The synthetic laminin pentapeptide amide fragment (LF), Tyr-Ile-Gly-Ser-Arg-NH2 corresponding to a part of B1 chain of the glycoprotein, laminin, and six of its analogues having structural modifications at positions 1, 3 and 4 were synthesized by solid phase method employing mainly 9-fluorenylmethoxycarbonyl-amino acid trichlorophenyl esters as coupling agents and Merrifield resin as the solid support. Their biological activities were studied in vivo by lung tumor colonization assay and in vitro by cell adhesion assay. The activity of synthetic LF was found to correlate with the earlier reported results in both in vivo and in vitro assays. Among the analogues made, [Tyr4] LF and [Thr4]LF were found to inhibit the lung tumor colonies more efficiently than LF itself in the in vivo assay whereas [D- Ser4]LF exhibited almost the same inhibition as LF.

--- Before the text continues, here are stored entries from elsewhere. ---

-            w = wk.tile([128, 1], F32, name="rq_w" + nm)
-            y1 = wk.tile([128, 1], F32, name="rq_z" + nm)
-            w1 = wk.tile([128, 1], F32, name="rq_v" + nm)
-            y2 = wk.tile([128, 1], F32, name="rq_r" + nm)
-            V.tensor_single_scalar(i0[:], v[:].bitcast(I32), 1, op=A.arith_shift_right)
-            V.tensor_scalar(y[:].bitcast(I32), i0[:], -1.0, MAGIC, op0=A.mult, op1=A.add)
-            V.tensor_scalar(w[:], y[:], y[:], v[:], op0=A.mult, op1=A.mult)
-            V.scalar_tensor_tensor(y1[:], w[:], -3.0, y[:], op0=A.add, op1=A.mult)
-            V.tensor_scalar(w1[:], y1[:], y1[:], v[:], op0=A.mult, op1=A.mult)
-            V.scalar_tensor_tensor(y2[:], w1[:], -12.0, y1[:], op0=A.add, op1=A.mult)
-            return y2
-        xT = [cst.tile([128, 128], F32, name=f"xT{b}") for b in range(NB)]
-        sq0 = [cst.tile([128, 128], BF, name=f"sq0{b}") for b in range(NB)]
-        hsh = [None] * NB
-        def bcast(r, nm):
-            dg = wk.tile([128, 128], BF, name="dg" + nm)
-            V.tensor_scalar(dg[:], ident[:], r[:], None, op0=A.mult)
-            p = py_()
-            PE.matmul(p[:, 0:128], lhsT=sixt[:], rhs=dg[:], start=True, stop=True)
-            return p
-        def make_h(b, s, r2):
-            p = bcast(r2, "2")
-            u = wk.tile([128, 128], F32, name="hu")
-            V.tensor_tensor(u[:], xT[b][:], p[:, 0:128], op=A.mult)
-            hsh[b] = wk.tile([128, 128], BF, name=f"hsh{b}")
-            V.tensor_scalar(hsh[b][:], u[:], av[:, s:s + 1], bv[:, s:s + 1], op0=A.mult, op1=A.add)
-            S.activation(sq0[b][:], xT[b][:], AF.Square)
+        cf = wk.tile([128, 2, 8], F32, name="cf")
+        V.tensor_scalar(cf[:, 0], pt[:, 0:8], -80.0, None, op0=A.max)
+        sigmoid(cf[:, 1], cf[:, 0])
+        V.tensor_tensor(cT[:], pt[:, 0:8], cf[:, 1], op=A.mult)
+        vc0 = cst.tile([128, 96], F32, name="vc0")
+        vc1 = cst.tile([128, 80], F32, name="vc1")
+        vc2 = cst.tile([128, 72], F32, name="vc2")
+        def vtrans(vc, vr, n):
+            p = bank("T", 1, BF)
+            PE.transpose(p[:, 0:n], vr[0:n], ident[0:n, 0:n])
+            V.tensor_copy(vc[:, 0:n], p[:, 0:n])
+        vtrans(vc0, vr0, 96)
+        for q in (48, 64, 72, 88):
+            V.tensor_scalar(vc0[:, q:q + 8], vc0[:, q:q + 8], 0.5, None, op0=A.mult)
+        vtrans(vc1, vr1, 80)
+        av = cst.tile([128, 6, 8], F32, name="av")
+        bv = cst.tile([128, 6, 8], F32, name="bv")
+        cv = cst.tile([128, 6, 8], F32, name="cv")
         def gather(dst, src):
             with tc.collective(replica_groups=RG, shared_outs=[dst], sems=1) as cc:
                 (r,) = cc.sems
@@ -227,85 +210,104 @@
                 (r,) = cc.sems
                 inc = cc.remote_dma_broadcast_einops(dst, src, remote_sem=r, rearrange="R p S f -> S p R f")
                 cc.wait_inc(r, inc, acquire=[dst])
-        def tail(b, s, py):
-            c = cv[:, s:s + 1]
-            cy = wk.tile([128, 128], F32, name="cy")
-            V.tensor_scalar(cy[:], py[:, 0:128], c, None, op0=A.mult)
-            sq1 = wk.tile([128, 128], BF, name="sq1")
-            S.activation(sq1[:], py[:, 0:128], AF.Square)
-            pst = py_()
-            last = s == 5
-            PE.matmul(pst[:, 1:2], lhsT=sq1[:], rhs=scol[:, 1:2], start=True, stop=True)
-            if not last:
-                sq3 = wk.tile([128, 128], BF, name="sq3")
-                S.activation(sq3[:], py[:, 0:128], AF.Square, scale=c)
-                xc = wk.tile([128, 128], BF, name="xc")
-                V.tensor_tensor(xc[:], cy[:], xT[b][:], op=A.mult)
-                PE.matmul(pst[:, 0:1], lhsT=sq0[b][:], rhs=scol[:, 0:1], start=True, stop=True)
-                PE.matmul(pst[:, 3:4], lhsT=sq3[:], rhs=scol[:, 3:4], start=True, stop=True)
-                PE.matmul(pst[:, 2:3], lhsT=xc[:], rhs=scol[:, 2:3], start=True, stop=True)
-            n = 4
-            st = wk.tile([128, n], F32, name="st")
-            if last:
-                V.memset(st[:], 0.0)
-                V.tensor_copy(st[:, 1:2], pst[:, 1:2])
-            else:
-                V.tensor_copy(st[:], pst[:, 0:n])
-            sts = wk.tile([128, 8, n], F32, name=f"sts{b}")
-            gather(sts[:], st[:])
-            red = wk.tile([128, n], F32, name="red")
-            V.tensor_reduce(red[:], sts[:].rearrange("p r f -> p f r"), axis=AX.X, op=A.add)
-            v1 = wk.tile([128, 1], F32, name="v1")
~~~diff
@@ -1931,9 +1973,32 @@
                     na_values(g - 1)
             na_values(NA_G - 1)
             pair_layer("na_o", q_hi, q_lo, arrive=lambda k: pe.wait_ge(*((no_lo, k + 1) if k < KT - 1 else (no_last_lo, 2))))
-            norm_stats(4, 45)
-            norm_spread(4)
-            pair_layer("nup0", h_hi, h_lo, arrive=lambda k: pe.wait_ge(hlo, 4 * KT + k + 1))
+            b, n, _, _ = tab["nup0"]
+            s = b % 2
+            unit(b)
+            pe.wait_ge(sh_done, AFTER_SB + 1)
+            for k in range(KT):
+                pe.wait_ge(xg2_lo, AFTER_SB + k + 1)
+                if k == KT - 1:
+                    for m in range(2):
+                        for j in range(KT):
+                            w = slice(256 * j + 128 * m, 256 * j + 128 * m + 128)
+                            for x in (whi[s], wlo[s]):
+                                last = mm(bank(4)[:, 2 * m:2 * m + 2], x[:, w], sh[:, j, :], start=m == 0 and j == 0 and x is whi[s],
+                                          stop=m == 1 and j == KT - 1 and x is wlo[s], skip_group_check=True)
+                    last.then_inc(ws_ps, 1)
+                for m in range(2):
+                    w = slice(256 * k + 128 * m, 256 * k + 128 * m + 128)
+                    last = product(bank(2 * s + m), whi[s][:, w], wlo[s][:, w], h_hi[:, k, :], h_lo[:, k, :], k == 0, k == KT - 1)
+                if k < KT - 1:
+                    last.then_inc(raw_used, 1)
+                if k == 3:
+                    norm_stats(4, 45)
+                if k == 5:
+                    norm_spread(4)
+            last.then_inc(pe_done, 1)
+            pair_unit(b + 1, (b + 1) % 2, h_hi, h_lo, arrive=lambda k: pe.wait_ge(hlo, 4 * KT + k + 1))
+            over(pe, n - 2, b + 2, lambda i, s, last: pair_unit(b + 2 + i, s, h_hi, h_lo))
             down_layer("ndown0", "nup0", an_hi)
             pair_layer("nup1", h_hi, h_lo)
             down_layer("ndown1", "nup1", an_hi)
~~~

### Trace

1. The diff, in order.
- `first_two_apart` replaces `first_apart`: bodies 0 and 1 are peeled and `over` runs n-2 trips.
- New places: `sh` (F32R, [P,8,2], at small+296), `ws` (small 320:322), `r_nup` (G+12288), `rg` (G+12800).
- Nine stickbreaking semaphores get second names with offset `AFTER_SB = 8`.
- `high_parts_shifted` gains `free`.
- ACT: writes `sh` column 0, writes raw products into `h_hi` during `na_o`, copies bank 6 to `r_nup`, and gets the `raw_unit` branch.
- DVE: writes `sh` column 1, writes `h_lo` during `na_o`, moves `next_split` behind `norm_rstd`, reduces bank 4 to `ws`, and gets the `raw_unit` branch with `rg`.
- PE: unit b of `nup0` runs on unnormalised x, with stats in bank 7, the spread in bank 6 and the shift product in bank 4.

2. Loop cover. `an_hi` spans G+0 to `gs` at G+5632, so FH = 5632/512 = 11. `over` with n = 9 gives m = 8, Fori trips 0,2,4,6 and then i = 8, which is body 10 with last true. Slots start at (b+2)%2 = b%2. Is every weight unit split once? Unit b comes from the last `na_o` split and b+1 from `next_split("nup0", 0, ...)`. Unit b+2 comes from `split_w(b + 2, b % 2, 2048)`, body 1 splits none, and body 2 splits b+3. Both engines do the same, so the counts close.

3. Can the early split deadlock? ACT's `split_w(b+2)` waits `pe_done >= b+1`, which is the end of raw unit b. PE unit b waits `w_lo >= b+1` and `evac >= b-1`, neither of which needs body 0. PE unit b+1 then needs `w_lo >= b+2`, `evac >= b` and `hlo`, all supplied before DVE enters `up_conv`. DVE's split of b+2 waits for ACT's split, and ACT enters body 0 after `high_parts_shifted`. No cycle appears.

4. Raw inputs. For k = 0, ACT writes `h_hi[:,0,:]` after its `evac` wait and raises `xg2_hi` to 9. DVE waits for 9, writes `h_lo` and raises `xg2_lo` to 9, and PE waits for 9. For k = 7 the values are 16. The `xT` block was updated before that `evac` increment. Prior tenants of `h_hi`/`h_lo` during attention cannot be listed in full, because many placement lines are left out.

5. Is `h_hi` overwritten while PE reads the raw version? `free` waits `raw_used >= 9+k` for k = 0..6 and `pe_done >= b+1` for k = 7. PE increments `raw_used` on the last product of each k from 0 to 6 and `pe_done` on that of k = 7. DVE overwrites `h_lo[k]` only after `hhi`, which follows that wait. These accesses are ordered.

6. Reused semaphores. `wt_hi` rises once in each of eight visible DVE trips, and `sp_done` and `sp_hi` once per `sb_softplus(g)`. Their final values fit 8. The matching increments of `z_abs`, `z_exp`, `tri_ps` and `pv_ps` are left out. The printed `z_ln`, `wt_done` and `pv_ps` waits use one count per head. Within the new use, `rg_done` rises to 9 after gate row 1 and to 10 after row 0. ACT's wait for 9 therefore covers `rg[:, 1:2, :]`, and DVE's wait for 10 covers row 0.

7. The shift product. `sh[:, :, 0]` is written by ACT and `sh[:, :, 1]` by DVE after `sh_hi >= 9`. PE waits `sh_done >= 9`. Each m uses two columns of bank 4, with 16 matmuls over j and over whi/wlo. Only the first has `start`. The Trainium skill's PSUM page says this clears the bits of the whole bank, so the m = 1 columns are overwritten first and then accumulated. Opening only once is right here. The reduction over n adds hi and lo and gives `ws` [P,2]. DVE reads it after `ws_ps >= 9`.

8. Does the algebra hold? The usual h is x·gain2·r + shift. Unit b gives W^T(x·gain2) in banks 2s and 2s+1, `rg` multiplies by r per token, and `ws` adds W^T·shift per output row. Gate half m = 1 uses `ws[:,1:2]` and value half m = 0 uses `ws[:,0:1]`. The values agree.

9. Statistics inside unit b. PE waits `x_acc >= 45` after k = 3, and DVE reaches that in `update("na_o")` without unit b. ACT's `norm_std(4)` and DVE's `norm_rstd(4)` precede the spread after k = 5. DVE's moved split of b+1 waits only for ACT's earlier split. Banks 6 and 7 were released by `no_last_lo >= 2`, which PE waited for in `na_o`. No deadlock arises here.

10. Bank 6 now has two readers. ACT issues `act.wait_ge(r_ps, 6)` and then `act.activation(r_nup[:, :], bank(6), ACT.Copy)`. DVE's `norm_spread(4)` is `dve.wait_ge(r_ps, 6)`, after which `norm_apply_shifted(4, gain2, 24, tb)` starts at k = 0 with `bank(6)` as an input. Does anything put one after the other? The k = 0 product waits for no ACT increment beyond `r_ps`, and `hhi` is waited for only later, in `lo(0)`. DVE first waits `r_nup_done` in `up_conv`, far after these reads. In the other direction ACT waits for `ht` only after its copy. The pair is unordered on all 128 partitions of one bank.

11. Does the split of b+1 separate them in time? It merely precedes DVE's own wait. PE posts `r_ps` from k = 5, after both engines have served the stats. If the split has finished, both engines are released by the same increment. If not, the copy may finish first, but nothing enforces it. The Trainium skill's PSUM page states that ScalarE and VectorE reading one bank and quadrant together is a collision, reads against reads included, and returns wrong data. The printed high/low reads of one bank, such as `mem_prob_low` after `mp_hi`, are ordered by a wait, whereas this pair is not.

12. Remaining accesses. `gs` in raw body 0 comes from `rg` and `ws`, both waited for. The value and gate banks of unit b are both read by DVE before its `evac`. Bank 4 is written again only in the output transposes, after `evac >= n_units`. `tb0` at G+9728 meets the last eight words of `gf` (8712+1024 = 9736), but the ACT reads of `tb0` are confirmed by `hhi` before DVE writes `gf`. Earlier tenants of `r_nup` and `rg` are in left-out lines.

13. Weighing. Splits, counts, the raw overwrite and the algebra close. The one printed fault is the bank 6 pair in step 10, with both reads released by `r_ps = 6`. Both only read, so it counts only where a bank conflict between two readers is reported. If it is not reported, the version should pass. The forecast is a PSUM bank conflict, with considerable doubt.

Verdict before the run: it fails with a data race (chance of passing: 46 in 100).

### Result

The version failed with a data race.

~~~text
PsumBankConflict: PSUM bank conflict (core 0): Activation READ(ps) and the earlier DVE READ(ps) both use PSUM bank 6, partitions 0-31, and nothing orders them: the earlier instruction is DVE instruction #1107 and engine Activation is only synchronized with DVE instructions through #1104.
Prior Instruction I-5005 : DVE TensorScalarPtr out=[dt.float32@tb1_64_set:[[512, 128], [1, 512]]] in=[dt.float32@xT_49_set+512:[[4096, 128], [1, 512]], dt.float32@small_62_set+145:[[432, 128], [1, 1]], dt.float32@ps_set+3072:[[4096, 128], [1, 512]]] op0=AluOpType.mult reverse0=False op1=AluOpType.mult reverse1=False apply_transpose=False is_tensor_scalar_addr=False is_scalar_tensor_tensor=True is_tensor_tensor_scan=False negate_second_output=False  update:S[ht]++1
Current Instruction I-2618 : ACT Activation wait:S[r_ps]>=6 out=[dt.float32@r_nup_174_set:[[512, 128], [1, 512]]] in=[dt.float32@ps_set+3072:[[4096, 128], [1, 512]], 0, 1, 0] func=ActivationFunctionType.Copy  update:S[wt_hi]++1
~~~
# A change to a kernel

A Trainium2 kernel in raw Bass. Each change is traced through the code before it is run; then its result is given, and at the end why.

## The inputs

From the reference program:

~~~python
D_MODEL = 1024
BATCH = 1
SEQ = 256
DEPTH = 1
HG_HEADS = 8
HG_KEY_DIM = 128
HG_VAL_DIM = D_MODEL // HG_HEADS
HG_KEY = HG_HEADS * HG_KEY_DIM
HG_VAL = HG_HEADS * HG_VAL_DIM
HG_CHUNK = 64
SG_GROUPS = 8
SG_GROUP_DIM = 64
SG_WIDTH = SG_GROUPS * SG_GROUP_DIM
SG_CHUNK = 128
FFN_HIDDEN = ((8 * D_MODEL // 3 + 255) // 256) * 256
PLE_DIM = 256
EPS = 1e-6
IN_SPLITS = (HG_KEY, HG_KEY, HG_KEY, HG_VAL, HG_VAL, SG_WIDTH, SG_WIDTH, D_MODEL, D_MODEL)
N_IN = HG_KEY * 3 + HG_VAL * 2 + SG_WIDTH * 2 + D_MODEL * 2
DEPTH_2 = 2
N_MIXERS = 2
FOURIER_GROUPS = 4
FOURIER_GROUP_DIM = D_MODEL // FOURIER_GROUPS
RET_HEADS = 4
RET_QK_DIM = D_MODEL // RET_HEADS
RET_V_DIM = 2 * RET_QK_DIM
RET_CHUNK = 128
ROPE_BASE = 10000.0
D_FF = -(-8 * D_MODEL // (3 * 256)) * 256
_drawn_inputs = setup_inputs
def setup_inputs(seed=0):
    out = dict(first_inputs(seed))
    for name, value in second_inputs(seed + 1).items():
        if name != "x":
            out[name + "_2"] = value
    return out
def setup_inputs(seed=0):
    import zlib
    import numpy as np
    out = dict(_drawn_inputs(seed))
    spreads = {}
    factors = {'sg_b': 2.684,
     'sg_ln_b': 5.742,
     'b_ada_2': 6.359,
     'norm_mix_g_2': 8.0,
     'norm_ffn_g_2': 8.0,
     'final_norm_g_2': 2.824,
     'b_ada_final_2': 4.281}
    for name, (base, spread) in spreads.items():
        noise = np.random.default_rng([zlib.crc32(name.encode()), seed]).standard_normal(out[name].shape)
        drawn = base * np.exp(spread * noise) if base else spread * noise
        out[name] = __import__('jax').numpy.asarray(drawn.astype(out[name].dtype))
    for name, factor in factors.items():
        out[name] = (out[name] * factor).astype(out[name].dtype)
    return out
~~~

合成层粘连蛋白五肽酰胺片段(LF),即对应糖蛋白层粘连蛋白B1链一部分的Tyr-Ile-Gly-Ser-Arg-NH2,以及在第1、3和4位具有结构修饰的其六种类似物,采用主要以9-芴甲氧羰基 - 氨基酸三氯苯基酯为偶联剂、Merrifield树脂为固相载体的固相法合成。通过肺肿瘤定植试验在体内研究它们的生物学活性,并通过细胞粘附试验在体外进行研究。发现在体内和体外试验中,合成LF的活性与早期报道的结果相关。在所制备的类似物中,在体内试验中发现[ Tyr4]LF和[Thr4]LF比LF本身更有效地抑制肺肿瘤集落,而[D-Ser4]LF表现出与LF几乎相同的抑制作用。